This week’s question for Forbes magazine’s America’s Most Promising Companies initiative is as follows:
What is the single
most important element of any business partnership?
You will most likely spend more time with your business partners than
with anyone else – even your family. And it will be a relationship
that can be even more complicated to get out of than a marriage. Who you choose to be business partners with should be given as much consideration in a deal as what products you make or what markets you enter into.
Dysfunctional partnerships are a major source of business failure. They suck energy and time away from building the business. They can often lead to the break-up of perfectly good businesses.
That being said, I think that if I have to pick one element as the most important it would be that you and your partner(s) share the same values, aspirations, and vision for the new venture.
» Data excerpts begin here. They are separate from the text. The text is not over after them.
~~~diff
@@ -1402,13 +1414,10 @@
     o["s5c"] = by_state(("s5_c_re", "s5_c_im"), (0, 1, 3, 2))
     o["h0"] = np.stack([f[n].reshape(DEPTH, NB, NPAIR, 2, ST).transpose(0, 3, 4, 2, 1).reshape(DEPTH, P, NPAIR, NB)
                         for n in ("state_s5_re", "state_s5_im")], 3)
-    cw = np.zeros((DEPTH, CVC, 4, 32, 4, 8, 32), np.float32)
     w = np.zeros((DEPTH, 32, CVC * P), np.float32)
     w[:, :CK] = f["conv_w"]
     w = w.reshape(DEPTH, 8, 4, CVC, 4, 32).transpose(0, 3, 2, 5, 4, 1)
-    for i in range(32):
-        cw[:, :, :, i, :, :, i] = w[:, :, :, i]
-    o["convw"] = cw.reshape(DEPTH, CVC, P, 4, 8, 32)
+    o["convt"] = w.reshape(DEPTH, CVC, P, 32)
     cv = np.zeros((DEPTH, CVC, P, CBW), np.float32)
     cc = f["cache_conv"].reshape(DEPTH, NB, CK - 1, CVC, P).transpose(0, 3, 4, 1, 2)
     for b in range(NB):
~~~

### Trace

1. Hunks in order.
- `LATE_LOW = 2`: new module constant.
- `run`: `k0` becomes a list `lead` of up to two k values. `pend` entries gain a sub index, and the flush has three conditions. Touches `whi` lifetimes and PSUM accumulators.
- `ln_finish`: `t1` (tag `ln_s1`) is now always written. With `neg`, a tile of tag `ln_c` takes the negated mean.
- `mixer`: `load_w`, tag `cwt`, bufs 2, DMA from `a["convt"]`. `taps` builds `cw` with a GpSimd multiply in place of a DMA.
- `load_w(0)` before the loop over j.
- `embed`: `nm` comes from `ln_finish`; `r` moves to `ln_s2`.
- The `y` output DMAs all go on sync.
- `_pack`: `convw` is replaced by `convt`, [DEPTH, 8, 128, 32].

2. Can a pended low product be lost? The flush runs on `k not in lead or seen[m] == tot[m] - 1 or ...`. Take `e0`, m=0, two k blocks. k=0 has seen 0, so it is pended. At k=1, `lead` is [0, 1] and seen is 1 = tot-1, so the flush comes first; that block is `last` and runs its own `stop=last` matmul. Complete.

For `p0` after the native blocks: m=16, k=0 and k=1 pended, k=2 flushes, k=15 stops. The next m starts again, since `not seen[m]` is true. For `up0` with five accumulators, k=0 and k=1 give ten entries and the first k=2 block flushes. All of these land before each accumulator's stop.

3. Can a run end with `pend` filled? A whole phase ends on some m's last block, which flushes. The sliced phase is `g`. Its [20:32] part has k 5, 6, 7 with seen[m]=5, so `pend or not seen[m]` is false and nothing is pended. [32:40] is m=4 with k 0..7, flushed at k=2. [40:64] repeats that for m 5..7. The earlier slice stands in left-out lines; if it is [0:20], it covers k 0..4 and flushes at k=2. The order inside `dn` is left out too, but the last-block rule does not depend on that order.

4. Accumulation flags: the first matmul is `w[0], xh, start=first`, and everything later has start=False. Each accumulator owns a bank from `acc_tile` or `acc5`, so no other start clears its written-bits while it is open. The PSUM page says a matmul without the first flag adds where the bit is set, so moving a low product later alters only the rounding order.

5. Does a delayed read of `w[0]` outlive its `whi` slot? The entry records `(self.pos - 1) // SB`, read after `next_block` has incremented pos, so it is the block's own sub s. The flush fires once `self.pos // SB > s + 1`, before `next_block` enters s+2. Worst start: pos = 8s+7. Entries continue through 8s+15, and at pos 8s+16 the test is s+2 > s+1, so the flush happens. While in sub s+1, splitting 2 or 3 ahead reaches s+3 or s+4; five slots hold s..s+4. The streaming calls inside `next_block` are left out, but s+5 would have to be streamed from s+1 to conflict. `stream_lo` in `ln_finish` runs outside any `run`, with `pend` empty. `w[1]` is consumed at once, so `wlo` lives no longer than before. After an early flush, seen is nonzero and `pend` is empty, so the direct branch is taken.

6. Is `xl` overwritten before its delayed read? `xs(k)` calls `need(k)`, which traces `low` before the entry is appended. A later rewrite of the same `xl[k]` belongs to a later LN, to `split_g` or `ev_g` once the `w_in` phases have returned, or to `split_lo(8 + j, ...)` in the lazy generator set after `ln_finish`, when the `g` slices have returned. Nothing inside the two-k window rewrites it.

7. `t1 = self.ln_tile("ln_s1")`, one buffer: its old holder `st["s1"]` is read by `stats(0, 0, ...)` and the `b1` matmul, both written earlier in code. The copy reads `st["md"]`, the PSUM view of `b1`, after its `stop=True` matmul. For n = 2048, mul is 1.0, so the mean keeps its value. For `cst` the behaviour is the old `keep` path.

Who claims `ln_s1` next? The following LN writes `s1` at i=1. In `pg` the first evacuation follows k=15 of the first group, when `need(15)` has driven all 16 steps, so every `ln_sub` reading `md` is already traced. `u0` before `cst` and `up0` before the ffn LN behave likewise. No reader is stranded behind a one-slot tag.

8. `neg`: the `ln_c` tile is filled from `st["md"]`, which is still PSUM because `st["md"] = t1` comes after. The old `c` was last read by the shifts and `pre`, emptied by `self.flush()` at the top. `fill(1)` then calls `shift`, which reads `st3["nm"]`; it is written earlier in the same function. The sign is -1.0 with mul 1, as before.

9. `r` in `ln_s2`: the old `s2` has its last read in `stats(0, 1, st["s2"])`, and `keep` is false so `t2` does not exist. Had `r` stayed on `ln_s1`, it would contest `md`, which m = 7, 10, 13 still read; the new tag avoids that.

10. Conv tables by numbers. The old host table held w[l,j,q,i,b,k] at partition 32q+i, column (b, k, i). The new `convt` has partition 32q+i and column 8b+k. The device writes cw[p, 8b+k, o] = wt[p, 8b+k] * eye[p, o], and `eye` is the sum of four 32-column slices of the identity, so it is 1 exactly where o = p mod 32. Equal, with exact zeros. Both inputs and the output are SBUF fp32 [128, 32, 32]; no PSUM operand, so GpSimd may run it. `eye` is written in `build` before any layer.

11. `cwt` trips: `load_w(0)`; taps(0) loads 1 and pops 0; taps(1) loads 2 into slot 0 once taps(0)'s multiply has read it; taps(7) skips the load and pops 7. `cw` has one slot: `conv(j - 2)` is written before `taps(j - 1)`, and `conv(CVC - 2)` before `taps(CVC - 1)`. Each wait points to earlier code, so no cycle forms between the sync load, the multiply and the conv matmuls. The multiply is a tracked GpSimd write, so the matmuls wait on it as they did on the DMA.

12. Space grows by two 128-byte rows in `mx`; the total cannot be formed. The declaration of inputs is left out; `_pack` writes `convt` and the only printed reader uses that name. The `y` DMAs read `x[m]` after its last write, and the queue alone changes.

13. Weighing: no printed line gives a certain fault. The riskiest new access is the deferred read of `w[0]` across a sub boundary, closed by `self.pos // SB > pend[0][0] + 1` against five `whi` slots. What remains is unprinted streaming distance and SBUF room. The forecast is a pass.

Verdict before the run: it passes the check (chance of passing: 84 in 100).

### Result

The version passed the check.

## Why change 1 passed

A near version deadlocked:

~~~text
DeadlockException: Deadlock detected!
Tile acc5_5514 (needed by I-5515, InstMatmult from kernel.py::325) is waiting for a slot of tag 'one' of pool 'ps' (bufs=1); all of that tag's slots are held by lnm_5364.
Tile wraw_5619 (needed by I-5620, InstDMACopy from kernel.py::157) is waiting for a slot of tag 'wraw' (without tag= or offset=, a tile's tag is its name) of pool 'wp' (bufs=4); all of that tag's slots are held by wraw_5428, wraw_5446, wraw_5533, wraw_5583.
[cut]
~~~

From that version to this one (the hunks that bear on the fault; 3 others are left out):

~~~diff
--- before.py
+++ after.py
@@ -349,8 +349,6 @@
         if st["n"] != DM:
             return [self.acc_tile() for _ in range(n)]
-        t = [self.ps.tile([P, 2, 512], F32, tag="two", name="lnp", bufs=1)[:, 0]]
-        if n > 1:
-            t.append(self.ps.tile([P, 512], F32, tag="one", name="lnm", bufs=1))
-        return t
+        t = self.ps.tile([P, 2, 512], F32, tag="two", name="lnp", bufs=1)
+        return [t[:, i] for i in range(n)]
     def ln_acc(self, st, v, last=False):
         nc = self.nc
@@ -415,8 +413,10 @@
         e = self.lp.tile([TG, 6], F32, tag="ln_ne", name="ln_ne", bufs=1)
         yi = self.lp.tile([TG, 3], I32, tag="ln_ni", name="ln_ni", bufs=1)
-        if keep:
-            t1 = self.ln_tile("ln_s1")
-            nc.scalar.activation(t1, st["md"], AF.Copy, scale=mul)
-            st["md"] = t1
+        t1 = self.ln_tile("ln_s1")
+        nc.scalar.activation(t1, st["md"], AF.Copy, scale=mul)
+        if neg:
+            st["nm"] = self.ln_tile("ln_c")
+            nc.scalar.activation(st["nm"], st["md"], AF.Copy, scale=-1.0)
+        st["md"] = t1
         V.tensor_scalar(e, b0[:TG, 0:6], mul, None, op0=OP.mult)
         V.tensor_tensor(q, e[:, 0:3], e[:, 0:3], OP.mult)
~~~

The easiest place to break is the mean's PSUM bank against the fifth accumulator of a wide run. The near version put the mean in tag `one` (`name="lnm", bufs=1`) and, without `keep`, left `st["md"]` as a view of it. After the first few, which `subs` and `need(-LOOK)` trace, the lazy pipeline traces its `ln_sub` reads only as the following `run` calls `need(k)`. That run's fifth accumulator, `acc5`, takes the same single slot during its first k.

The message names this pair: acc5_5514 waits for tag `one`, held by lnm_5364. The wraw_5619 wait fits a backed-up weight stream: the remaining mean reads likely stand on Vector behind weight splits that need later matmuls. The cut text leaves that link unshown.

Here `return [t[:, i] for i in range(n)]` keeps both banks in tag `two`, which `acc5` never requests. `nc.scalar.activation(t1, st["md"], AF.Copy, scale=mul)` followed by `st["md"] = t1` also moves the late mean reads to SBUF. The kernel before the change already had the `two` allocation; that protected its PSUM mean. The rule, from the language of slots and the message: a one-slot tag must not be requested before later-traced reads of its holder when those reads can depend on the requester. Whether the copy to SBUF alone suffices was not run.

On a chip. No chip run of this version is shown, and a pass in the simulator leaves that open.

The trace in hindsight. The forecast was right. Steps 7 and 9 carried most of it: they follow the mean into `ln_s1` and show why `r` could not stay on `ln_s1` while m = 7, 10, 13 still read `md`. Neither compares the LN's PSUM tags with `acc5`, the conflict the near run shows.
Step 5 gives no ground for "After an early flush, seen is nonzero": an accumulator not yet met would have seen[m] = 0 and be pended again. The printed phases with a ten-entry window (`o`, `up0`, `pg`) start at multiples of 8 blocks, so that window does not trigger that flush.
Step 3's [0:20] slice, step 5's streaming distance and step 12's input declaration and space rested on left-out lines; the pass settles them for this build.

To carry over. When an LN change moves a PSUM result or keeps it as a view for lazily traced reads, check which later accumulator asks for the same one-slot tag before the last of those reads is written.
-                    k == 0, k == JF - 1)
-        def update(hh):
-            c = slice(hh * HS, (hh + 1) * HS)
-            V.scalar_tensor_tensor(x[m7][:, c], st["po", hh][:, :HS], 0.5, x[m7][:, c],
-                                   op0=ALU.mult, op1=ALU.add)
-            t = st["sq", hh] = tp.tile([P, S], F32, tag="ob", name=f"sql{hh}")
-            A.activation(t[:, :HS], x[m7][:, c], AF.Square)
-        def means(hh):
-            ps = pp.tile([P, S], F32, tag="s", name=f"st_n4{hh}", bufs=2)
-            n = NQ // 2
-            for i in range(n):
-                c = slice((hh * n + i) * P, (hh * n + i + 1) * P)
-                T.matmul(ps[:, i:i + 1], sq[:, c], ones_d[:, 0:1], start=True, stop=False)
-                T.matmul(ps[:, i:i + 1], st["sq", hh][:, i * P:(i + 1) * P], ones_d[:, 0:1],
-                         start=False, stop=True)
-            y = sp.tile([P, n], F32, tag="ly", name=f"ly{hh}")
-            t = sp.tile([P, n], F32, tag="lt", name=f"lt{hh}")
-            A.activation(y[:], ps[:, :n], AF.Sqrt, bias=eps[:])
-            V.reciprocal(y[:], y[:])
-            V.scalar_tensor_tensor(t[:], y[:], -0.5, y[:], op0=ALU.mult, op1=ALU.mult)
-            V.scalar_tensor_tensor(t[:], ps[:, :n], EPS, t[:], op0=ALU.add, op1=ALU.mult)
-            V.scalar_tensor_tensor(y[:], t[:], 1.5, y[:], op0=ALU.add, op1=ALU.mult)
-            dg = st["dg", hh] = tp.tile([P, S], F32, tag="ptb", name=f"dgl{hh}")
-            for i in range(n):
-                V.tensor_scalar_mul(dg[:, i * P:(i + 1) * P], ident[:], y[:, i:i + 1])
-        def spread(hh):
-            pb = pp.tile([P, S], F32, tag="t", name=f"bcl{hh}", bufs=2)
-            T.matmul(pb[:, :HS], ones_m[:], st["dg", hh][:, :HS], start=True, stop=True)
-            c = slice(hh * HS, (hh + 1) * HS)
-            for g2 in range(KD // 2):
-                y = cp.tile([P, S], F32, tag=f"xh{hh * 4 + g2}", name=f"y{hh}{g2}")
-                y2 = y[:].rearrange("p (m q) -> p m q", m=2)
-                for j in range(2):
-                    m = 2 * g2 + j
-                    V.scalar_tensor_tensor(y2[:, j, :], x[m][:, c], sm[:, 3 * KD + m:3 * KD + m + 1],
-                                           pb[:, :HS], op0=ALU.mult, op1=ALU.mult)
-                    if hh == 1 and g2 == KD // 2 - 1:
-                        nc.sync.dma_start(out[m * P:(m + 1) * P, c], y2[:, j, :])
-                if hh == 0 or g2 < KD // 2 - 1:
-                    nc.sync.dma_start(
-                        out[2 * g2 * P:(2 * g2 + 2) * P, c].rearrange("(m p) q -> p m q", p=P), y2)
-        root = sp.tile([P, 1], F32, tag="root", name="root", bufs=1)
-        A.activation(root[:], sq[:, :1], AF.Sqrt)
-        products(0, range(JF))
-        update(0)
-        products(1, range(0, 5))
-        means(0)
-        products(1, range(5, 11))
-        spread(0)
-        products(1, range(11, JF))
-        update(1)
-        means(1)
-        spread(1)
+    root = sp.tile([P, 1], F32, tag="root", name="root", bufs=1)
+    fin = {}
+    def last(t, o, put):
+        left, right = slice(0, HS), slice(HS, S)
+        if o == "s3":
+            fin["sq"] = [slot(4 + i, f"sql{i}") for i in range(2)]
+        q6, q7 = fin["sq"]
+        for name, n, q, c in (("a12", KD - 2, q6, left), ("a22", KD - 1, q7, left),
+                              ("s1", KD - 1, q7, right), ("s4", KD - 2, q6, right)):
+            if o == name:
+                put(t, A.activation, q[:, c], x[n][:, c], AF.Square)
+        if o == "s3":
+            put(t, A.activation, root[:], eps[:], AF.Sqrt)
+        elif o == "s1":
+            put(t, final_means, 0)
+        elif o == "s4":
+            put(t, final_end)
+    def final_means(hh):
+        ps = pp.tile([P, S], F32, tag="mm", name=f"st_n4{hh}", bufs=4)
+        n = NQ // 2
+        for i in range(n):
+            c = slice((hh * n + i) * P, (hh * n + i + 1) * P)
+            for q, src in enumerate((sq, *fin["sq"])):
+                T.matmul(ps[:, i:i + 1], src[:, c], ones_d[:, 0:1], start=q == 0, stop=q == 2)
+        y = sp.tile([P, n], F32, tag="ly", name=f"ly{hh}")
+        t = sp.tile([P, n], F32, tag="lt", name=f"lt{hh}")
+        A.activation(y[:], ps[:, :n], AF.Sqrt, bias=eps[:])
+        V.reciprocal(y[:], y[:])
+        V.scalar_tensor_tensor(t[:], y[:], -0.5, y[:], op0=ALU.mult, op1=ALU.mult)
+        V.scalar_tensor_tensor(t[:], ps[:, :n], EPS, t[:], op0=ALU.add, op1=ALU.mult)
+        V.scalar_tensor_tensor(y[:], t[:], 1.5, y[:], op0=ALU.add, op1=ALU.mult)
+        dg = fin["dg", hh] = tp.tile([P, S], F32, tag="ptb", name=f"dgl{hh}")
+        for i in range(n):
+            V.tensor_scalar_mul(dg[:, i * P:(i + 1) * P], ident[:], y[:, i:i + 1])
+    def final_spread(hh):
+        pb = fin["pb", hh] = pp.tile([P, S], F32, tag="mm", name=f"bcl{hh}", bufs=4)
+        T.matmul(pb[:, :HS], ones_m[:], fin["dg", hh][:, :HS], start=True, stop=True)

This requires a careful and thoughtful discussion of critical business issues BEFORE the business is ever launched.
Work with your attorney to create a shareholder agreement before you officially incorporate. Just as marriages can fall apart on the honeymoon, business partnerships can fall apart before the first sale is ever made.
Here is just a sample of some of the issues you should discuss with potential business partners:
• Do you share the same vision for the business?
• Do you share the same aspirations for the business in terms of its size?
• Are you all going to make the same level of commitment of time to the business?
• What are your work habits and work ethic?
• How much time off to you plan to take each day, each week, each year?
• How much money will you put into the business? And how much do you expect to get out of it?
• Who will be the President of the company? What roles will the other partners play?
• How strong is everyone’s credit rating? Can all partners help to guarantee a loan, if necessary?
• What if one of you gets married and the new spouse gets a job offer in another city? Would you move away?
• How will employees, customers, suppliers, etc. all be treated?
Business partnerships can be a successful experience for everyone involved. But it takes open and honest communication and careful planning.
I would also add to the list of considerations the adage “He who has a partner, has a boss.”
I totally agree. When the left hand doesn’t know what the right hand is doing, things can get disastrous.
Another important factor to consider is the exit strategy and if you and your partner agree on how and when you desire to exit. It could get messy if a lucrative exit opportunity presents itself and one partner wants to sell and another wants to try to wait and sell for more later. A second opportunity may never present itself as well as it did the first time and that could create even more tension and resentment in the business.